Los niños no pueden tomar agua del lago, dice la vendedora, llévale unas botellas. Les digo que no, no, no tengo más plata,que viajo con poco dinero y que estoy pagando por el arroz lo mismo que por cinco noches en el hostal, que yo no soy como los otros visitantes, aunque para ellos eso no signifique nada importante o sea esa, precisamente, la razón por la que estoy obligada a hacer lo que me piden.

No sé si Sinn está enojado o se hace el ofendido porque no compro más cosas. Sé que en ese momento percibí su hostilidad con un acto específico que hoy no distingo entre tanto recuerdo: quizás echó a andar la lancha sin esperar a que terminara de subirme. De pronto no me tendió la mano. O tan sólo es que en el fondo tengo un alma acomodada que exige ciertas cortesías que no fueron concedidas a tiempo. Soy lo que temo ser, es probable. Qué hace la clase, sino gritar.
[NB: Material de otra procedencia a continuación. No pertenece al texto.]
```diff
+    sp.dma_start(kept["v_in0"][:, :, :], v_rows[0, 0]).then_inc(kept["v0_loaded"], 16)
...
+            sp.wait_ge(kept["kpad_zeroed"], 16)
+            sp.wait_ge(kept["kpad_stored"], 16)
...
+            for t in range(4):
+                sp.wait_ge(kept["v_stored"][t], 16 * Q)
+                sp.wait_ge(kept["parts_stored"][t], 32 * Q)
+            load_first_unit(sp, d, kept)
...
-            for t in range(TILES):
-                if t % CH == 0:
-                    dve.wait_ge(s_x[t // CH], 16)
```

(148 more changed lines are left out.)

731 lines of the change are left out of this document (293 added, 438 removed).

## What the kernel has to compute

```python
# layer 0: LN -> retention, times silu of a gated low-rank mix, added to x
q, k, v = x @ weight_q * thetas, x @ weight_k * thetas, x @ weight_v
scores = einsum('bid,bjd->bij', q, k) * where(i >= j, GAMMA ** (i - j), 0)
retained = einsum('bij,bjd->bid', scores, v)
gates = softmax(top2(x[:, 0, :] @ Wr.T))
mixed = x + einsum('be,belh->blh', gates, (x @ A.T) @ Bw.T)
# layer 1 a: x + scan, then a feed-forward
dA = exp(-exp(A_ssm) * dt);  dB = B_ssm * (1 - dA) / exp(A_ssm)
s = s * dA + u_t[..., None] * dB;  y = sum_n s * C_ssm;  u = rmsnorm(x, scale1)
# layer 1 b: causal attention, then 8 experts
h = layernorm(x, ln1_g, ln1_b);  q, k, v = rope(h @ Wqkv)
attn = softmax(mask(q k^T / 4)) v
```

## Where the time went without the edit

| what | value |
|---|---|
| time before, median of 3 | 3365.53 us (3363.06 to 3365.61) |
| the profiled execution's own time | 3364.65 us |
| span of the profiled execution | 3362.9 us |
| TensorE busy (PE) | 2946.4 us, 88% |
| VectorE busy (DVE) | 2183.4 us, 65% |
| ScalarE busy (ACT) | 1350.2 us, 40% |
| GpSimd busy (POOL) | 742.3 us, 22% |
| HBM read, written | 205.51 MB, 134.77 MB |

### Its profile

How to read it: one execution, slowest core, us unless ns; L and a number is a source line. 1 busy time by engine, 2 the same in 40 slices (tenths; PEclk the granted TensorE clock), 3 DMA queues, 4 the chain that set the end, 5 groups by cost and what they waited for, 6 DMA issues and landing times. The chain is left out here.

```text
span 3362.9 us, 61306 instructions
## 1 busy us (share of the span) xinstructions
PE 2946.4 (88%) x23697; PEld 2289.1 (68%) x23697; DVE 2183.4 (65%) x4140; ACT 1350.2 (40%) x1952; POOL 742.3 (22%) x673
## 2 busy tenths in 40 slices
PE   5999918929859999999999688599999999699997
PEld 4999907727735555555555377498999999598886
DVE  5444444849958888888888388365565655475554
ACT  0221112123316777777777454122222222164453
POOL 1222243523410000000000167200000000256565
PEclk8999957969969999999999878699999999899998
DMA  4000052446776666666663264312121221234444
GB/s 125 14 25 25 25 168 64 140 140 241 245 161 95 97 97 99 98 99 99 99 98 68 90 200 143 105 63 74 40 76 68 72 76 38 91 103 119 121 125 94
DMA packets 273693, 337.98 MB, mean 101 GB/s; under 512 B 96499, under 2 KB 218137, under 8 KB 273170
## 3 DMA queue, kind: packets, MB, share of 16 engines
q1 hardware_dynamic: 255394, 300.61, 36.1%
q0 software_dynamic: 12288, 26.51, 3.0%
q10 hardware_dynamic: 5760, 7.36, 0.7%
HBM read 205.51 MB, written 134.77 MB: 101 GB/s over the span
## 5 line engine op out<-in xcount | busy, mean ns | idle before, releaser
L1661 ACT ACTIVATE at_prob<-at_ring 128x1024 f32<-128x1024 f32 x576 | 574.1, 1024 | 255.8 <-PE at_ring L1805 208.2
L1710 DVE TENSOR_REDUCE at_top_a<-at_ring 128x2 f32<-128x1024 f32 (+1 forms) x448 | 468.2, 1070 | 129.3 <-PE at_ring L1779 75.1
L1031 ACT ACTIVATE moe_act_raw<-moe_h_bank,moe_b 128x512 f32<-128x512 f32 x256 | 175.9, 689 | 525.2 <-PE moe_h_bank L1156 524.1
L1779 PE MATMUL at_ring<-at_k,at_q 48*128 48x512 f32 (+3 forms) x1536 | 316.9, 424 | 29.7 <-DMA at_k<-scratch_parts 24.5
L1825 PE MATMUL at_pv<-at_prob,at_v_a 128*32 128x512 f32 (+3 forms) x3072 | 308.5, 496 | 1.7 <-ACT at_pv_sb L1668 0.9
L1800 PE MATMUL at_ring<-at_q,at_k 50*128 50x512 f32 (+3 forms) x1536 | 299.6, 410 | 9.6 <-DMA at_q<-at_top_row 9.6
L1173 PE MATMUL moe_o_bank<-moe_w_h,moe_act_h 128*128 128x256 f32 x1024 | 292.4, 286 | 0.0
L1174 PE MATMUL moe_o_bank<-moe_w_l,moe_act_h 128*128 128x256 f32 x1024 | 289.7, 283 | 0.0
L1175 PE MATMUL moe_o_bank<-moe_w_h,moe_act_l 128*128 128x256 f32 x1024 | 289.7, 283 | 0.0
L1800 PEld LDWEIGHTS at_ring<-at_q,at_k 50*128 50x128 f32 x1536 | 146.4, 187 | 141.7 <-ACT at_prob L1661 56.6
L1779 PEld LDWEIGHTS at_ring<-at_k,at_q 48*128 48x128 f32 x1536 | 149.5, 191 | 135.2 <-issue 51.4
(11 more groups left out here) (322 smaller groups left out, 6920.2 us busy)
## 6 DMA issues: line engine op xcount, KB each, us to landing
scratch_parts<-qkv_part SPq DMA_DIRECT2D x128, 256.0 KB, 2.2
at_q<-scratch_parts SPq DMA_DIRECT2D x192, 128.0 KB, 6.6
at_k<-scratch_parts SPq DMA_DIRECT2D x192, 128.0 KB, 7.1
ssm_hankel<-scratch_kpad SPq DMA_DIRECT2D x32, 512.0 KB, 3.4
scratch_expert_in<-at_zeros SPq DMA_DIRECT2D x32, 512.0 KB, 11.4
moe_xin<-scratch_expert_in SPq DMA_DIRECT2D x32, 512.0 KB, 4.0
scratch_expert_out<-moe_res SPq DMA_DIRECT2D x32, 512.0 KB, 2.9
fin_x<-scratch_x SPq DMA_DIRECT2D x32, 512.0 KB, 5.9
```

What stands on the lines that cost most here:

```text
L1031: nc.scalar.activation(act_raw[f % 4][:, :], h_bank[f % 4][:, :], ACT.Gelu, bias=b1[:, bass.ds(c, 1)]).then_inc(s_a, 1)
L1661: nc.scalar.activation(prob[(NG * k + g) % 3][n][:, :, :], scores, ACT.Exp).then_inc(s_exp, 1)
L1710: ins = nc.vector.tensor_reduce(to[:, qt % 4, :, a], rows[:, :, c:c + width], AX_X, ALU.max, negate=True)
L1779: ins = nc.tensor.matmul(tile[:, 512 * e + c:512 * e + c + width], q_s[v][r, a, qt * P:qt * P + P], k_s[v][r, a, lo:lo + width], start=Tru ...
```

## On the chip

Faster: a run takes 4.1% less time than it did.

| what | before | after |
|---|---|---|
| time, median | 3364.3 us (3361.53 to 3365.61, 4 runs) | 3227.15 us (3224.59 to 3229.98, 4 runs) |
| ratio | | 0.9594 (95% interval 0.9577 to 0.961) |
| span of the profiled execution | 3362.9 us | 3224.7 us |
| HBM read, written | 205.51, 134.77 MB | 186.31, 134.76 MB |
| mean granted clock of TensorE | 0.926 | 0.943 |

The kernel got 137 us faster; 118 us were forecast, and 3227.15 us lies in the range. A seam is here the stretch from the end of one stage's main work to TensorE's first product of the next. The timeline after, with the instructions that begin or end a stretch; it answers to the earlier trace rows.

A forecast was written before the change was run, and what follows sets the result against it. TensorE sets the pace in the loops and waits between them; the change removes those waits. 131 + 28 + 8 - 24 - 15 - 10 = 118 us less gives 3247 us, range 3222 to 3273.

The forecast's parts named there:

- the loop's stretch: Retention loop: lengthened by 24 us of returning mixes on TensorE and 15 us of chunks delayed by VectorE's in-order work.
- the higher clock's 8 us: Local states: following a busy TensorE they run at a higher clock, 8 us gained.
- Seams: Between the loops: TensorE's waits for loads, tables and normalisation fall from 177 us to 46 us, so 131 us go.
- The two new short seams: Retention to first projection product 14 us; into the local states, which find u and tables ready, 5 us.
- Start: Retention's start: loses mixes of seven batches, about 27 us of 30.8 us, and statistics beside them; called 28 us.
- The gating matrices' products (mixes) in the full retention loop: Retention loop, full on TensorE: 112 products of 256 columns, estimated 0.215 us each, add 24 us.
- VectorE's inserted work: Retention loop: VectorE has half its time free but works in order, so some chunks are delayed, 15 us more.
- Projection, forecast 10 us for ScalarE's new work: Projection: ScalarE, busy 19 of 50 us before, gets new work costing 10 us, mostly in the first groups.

-Ahora puedes entrar a la sala de clases, pasarles el saco de arroz y sacarte fotos con los niños.
-No, no importa, no quiero entrar. Pásales el arroz y volvamos.
-Es que tienes que dárselos tú. Deben agradecerte, así que bájate.

Es difícil pasar de un bote a una construcción que se mueve como uno. Cuesta decidir cuál es el momento adecuado para dar el primer paso, ni muy pronto como para no caer al agua, ni muy tarde para no quedar como torpe, débil, occidental, burguesa. En lo que tardo en decidir, miro por la puerta abierta hacia la sala de clases y me parece una escena extraña, sospechosamente quieta y ordenada, como un sueño aburrido y lento a la hora de la siesta, un sueño en el que las moscas vuelan atontadas por el calor de la tarde, un sueño incómodo que se niega a convertirse en pesadilla. Los niños están inmóviles y silenciosos sentados en sus puestos. El profesor está ubicado en su escritorio, sin decir ni hacer nada, mirando por la ventana en dirección opuesta a mi. Cuando finalmente entro, el hombre se pone de pie y dice algo en jémer apuntando a la pizarra. Al saludarlos se hace el sorprendido, como si lo descubriera concentrado en explicar algún tema importante y complicado.

Entonces los estudiantes se ponen de pie y entonan las mismas palabras sin dejar de mirarme. Lo dicen en su lengua, pero puedo imaginar con claridad el BUE-NOS-DÍ-AS-SE-ÑO-RI-TA. No llevan uniformes escolares y todos los niños tienen edades diferentes. No hay cuadernos sobre sus mesas ni prestan atención a la lección del maestro, lucen hastiados y acalorados.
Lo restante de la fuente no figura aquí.